Scan the material and copy every line in which "before" appears.

| Records provided |
# # # #

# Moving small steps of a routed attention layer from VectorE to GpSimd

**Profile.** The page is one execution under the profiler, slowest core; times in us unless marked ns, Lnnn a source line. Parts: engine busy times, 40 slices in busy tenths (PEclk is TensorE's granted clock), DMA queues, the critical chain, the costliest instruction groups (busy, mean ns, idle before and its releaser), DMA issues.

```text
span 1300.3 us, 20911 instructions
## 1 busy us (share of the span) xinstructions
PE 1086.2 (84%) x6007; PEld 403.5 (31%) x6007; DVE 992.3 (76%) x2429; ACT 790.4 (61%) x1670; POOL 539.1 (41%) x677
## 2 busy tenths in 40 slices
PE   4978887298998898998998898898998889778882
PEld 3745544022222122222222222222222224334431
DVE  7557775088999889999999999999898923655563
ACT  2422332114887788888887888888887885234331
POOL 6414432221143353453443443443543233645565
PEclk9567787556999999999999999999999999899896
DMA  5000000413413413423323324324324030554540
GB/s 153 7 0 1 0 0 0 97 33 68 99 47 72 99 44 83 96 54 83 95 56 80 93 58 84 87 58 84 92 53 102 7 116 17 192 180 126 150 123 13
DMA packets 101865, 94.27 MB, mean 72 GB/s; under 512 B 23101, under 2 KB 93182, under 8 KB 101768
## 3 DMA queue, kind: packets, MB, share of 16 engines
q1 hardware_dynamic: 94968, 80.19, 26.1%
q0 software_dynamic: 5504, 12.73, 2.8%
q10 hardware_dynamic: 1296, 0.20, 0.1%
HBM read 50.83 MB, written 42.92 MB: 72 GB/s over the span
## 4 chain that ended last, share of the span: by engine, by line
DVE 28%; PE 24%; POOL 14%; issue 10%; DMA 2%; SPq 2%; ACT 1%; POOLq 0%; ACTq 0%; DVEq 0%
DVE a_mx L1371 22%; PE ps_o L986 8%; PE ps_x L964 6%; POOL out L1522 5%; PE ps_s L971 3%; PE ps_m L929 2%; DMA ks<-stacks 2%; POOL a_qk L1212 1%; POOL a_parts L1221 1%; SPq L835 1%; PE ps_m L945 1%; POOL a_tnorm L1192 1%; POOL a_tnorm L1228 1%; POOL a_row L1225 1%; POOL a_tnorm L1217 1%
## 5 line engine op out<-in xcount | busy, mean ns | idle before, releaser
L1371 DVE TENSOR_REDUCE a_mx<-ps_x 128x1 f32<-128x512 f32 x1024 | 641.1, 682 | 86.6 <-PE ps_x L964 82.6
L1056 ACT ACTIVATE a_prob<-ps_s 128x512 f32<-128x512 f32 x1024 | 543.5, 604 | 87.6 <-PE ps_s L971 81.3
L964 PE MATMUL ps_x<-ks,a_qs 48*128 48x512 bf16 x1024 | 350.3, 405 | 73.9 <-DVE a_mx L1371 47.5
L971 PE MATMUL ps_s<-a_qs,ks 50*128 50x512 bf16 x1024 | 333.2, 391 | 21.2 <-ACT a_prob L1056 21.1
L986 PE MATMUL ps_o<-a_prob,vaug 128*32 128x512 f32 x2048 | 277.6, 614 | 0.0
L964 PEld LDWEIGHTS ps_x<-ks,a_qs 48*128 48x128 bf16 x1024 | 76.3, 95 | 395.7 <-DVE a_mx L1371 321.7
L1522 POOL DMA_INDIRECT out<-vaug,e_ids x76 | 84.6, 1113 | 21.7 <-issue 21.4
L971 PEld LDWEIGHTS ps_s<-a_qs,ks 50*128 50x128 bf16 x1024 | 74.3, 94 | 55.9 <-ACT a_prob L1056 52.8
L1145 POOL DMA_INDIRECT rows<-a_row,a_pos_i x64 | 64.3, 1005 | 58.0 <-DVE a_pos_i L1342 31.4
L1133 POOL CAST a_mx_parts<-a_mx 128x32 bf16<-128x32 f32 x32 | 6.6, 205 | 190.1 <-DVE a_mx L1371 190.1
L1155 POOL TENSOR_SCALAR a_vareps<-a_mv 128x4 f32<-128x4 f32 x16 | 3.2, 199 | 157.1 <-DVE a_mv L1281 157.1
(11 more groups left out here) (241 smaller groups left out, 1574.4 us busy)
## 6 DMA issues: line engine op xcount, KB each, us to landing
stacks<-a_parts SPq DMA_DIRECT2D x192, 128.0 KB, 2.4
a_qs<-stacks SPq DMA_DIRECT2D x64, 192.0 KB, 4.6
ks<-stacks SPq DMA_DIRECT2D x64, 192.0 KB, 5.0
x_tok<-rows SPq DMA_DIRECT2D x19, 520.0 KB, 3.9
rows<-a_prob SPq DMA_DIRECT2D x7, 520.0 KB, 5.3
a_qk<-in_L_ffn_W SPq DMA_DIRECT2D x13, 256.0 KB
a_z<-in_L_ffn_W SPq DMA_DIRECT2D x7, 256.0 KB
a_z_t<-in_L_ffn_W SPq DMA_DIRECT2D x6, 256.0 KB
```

# # # #

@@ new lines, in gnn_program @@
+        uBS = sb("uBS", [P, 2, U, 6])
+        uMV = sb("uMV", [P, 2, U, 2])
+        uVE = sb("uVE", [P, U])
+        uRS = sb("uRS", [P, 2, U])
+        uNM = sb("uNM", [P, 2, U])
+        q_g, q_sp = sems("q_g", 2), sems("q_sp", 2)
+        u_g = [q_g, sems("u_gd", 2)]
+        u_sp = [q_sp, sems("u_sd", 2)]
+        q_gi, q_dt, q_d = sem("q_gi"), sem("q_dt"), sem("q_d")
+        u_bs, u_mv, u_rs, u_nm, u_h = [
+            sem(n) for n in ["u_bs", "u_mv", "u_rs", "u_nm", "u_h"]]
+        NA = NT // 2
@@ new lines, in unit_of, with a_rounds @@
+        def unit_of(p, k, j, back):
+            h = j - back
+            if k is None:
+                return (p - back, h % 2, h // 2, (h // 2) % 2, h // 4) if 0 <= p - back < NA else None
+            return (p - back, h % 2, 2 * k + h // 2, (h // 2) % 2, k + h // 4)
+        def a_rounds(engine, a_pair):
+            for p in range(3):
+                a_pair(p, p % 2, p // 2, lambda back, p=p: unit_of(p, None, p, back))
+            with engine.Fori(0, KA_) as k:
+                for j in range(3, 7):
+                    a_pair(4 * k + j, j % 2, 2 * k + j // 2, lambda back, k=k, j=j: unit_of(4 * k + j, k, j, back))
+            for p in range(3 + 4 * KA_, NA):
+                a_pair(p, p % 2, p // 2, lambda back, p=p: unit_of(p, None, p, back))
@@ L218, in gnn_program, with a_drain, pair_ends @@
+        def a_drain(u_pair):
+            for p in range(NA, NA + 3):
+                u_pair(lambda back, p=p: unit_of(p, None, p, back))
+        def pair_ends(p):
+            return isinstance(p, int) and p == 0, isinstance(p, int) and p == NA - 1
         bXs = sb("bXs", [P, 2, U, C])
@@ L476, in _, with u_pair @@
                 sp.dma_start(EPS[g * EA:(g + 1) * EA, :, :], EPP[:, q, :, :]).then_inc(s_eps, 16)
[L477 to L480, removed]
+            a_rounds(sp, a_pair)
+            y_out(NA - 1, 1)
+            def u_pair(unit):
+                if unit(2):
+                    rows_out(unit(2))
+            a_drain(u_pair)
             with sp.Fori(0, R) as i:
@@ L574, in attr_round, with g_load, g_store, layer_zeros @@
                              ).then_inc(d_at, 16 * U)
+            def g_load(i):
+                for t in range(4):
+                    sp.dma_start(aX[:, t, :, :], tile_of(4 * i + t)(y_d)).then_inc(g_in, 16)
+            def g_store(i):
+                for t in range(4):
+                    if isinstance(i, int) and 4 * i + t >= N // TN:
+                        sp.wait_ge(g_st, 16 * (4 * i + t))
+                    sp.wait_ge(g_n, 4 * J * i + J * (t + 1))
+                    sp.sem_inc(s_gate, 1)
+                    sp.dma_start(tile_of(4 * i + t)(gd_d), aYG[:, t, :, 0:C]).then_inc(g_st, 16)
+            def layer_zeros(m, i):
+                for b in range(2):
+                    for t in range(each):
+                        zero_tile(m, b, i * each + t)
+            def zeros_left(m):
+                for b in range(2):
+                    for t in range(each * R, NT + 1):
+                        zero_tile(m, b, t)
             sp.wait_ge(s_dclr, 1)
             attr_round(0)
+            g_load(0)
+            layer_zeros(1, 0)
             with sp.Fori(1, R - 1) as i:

# # # #

| Output of the exercise |
**Profile.** The page is one execution under the profiler, slowest core; times in us unless marked ns, Lnnn a source line. Parts: engine busy times, 40 slices in busy tenths (PEclk is TensorE's granted clock), DMA queues, the critical chain, the costliest instruction groups (busy, mean ns, idle before and its releaser), DMA issues.
## 5 line engine op out<-in xcount | busy, mean ns | idle before, releaser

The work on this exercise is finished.